### TASK REQUIREMENTS
Below is a listing. Write out exactly its lines between the one holding "1303 in both." and the one holding "In e6 (1297.96", inclusive.
=== Section Start ===
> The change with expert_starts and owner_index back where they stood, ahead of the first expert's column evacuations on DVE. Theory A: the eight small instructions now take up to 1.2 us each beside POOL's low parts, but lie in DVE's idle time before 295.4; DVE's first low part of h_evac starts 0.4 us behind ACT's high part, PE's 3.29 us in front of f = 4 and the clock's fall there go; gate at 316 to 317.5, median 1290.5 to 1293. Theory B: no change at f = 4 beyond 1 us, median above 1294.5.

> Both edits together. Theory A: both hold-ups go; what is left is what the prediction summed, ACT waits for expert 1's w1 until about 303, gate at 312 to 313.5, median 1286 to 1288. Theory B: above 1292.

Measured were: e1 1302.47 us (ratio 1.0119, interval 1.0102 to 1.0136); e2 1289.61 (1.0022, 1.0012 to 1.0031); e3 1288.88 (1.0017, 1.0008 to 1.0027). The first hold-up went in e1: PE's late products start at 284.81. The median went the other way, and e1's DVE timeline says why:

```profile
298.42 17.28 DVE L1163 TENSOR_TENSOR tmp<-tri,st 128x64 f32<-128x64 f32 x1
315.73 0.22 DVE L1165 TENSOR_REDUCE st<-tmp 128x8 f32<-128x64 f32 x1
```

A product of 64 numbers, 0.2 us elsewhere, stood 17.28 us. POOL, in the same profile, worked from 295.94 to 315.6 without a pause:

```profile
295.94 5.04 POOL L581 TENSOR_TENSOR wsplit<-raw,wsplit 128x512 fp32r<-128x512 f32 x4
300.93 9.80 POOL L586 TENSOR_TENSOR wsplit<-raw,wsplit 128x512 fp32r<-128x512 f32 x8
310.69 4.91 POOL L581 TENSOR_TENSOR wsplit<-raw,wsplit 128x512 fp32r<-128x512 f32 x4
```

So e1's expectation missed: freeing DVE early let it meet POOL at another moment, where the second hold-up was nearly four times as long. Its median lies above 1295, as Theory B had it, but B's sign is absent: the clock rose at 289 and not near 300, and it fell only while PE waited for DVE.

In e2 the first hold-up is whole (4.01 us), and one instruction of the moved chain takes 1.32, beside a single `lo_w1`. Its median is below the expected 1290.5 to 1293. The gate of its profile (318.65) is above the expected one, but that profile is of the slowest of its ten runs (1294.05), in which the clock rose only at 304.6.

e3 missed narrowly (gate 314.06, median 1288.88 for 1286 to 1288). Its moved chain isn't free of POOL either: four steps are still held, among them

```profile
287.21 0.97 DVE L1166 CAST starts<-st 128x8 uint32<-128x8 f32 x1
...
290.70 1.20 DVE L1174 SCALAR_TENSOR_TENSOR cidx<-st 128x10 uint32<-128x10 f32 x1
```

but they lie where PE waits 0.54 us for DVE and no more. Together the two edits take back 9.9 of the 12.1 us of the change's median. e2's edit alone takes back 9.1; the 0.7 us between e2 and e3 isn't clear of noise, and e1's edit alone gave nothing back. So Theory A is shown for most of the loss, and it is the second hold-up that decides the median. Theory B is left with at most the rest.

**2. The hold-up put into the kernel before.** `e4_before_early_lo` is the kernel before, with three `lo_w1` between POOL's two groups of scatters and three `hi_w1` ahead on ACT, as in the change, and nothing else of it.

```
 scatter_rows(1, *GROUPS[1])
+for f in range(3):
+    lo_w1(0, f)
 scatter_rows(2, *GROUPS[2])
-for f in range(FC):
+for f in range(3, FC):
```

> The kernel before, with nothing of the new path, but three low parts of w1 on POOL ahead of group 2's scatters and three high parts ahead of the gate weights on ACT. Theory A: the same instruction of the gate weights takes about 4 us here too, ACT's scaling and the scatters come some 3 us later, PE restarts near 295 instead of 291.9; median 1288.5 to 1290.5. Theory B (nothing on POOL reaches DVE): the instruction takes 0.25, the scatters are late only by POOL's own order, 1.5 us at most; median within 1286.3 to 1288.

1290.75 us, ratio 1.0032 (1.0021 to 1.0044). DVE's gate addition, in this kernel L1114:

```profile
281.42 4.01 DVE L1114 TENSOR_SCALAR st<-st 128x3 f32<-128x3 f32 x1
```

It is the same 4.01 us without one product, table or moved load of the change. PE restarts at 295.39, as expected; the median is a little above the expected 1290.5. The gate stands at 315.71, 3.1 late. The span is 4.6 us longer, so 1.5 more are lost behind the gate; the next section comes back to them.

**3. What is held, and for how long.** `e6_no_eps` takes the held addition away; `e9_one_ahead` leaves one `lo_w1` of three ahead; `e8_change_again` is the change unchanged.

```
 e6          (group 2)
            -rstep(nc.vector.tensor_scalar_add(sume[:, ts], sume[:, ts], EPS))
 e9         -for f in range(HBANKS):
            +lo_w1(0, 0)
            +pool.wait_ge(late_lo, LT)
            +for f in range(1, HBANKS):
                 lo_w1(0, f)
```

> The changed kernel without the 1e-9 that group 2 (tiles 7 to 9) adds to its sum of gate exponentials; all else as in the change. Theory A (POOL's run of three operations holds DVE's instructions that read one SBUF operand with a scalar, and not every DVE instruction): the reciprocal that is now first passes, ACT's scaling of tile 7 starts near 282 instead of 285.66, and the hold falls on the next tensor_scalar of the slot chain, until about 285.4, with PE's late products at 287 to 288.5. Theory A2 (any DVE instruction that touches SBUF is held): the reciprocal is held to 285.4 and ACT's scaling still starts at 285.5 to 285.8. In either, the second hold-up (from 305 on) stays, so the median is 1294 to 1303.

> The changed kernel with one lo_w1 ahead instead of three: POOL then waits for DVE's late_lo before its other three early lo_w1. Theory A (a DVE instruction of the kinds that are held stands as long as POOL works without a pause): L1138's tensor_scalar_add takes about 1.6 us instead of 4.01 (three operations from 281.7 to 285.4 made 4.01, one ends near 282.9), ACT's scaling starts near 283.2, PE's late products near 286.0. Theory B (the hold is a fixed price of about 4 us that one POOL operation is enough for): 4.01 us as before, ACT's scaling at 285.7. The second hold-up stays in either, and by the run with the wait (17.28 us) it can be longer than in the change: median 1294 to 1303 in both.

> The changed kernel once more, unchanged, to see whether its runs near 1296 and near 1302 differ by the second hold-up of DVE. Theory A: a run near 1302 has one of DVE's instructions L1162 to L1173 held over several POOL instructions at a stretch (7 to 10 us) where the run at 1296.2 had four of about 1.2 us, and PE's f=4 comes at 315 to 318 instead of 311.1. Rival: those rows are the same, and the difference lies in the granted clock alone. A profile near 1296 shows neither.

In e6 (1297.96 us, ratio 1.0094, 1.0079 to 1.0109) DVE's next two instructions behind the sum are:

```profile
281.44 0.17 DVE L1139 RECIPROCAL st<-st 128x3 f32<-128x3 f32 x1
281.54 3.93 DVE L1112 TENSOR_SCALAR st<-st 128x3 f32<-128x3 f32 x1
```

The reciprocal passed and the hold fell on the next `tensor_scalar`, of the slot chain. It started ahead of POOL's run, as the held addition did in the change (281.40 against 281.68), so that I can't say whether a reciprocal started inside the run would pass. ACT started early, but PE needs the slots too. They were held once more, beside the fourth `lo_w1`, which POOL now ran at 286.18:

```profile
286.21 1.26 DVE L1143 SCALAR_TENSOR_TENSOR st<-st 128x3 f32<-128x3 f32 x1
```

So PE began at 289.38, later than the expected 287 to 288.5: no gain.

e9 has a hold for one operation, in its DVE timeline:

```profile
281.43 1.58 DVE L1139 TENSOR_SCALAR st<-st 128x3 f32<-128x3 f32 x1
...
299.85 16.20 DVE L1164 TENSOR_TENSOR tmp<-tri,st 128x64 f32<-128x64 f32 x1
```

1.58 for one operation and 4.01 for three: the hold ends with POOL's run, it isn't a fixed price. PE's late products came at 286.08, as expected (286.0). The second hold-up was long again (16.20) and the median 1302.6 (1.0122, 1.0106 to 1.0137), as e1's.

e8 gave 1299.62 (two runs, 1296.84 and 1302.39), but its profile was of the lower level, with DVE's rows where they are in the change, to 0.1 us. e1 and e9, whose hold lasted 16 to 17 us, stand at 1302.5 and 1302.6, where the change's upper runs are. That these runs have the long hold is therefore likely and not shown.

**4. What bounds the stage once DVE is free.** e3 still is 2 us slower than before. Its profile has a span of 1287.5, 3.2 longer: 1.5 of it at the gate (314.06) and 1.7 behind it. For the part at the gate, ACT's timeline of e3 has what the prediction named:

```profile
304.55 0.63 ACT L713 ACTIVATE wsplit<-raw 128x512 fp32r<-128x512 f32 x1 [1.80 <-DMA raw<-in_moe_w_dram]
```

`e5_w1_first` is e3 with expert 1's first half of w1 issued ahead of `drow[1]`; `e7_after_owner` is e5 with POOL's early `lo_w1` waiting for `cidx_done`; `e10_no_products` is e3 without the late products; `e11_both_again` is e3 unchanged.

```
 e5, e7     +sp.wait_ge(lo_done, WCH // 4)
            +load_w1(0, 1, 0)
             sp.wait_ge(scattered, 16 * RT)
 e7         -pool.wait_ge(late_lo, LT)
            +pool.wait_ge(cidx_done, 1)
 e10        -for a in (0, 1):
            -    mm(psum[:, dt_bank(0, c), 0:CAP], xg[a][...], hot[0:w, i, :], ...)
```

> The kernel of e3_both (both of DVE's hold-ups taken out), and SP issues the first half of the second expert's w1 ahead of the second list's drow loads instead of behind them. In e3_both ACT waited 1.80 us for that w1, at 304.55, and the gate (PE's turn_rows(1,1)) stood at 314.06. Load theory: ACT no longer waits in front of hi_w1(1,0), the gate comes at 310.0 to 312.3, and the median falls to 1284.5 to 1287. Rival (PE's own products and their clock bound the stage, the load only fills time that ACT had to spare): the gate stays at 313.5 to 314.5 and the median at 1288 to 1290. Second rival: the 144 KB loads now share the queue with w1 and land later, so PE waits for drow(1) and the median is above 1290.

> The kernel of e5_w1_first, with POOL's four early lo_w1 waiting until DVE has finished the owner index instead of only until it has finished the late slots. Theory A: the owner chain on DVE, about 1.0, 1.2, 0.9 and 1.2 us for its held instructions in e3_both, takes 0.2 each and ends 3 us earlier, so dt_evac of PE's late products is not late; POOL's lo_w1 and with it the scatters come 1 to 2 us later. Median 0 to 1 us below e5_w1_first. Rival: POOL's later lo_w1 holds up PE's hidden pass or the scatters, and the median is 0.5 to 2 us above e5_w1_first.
=== Section End ===
### RESULT OF THE EXERCISE
> The changed kernel with one lo_w1 ahead instead of three: POOL then waits for DVE's late_lo before its other three early lo_w1. Theory A (a DVE instruction of the kinds that are held stands as long as POOL works without a pause): L1138's tensor_scalar_add takes about 1.6 us instead of 4.01 (three operations from 281.7 to 285.4 made 4.01, one ends near 282.9), ACT's scaling starts near 283.2, PE's late products near 286.0. Theory B (the hold is a fixed price of about 4 us that one POOL operation is enough for): 4.01 us as before, ACT's scaling at 285.7. The second hold-up stays in either, and by the run with the wait (17.28 us) it can be longer than in the change: median 1294 to 1303 in both.

> The changed kernel once more, unchanged, to see whether its runs near 1296 and near 1302 differ by the second hold-up of DVE. Theory A: a run near 1302 has one of DVE's instructions L1162 to L1173 held over several POOL instructions at a stretch (7 to 10 us) where the run at 1296.2 had four of about 1.2 us, and PE's f=4 comes at 315 to 318 instead of 311.1. Rival: those rows are the same, and the difference lies in the granted clock alone. A profile near 1296 shows neither.

In e6 (1297.96 us, ratio 1.0094, 1.0079 to 1.0109) DVE's next two instructions behind the sum are:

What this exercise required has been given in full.